Con il passaggio alla zona arancione non cambia molto rispetto alla zona rossa. Di sicuro non servirà più l’autocertificazione per uscire da casa anche se si potrà rimanere solo nel proprio comune. Non sarà possibile entrare o uscire dalla Regione o spostarsi da un Comune all’altro, tranne che per comprovate esigenze dunque motivi di lavoro, salute e emergenze. per quanto riguarda le scuole, laddove non siano chiuse da ordinanze comunali o regionali, la Dad è prevista solo alle superiori e nelle università.

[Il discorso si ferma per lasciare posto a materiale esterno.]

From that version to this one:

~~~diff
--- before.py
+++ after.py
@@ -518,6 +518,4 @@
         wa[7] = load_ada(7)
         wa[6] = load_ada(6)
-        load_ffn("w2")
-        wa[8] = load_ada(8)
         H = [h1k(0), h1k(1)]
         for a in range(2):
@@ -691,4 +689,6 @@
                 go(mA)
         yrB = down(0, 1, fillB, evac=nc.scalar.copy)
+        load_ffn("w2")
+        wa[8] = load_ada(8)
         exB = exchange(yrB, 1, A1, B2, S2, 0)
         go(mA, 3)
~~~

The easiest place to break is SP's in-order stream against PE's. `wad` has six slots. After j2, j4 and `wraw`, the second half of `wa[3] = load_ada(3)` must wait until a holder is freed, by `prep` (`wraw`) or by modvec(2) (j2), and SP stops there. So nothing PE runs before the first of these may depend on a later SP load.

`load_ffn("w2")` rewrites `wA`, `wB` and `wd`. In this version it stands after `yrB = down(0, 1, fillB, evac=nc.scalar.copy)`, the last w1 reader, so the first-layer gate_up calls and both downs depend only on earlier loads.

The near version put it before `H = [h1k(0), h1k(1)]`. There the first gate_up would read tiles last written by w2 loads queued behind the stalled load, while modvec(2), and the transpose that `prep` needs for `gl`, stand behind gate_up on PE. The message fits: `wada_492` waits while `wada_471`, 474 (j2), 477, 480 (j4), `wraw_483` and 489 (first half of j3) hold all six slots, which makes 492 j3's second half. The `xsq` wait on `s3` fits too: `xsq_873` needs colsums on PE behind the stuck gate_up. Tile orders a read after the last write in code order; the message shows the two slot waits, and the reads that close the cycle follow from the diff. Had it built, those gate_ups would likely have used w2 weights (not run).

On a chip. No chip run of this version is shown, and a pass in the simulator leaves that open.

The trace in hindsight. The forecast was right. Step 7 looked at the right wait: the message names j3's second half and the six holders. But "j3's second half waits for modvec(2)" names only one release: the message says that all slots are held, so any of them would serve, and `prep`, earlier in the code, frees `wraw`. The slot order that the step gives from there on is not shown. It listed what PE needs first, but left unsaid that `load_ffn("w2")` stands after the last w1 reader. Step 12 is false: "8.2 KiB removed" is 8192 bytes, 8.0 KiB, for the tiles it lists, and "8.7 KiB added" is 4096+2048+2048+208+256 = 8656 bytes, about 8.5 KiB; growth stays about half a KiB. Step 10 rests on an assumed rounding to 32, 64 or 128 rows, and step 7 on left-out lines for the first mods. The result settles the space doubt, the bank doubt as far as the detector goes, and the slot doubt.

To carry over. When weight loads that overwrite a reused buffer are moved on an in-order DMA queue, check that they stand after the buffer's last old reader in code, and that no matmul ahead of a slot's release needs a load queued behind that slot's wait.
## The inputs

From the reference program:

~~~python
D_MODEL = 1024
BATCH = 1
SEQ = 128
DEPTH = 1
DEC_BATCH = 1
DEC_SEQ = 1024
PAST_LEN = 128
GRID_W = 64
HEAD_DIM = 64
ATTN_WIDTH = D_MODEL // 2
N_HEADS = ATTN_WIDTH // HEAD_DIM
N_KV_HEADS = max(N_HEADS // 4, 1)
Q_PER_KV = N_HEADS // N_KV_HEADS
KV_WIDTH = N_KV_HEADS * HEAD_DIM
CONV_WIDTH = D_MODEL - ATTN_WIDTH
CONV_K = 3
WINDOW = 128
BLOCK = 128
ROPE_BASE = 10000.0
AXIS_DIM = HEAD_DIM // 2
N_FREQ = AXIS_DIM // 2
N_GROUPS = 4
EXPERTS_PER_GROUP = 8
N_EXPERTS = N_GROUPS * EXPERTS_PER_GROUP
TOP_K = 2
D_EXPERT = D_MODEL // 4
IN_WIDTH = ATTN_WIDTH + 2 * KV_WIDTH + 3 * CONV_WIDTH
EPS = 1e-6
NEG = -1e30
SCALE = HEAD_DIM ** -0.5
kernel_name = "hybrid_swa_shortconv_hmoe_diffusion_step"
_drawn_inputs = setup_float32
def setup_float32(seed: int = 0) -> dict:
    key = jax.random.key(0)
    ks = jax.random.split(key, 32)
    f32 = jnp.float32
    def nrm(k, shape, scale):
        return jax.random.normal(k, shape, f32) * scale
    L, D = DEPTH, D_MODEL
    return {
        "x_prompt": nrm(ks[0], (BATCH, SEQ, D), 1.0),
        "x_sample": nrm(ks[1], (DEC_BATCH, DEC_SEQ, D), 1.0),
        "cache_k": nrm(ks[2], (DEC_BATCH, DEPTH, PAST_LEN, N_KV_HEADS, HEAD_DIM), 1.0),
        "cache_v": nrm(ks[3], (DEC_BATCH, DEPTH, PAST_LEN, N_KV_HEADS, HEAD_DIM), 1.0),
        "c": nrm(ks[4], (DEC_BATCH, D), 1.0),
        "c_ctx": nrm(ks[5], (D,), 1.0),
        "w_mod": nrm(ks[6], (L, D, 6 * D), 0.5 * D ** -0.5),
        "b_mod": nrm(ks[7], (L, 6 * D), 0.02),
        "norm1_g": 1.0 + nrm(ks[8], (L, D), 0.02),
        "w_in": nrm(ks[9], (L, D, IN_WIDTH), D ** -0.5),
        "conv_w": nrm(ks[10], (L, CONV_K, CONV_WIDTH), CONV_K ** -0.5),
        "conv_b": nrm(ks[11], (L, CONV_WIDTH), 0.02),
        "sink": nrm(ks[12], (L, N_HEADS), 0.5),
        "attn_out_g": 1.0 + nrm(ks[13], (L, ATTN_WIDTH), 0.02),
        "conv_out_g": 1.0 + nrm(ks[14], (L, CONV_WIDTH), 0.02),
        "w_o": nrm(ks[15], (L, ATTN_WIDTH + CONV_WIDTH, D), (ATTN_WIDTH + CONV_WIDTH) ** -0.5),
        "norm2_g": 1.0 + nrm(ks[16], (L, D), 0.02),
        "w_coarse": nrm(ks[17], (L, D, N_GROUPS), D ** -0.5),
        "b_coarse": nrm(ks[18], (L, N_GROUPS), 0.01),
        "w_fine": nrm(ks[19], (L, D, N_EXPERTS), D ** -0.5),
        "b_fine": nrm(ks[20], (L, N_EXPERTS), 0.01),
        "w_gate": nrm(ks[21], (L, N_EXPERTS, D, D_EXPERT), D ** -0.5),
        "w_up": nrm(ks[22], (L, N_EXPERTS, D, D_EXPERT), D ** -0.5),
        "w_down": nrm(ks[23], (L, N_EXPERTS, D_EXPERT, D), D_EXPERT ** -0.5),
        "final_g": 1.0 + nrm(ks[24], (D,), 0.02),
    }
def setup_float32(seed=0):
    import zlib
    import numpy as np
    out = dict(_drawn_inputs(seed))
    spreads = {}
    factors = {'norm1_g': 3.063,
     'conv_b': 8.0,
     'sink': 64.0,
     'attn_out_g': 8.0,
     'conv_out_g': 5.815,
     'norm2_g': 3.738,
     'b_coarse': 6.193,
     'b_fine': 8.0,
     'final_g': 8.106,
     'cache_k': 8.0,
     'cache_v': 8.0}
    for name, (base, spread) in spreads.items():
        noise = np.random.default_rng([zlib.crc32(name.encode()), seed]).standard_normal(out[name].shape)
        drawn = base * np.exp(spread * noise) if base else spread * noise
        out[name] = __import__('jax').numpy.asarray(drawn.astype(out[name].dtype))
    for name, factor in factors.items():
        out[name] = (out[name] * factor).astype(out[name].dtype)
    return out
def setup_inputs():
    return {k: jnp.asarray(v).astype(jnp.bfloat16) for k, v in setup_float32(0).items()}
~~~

I negozi al dettaglio restano aperti ma bar, pasticcerie e ristoranti rimangono chiusi. Sono aperti esclusivamente per la vendita da asporto, consentita dalle 5 alle 22, e per la consegna a domicilio, consentita senza limiti di orario, ma che deve comunque avvenire nel rispetto delle norme sul confezionamento e sulla consegna dei prodotti. Restano chiusi gli esercizi commerciali all’interno centri commerciali nei giorni festivi e prefestivi. Chiuse le sale giochi e sale scommesse, ma anche bingo e casinò presenti all’interno di locali adibiti ad attività differente. Chiusi centri benessere e i centri termali, le palestre e le piscine.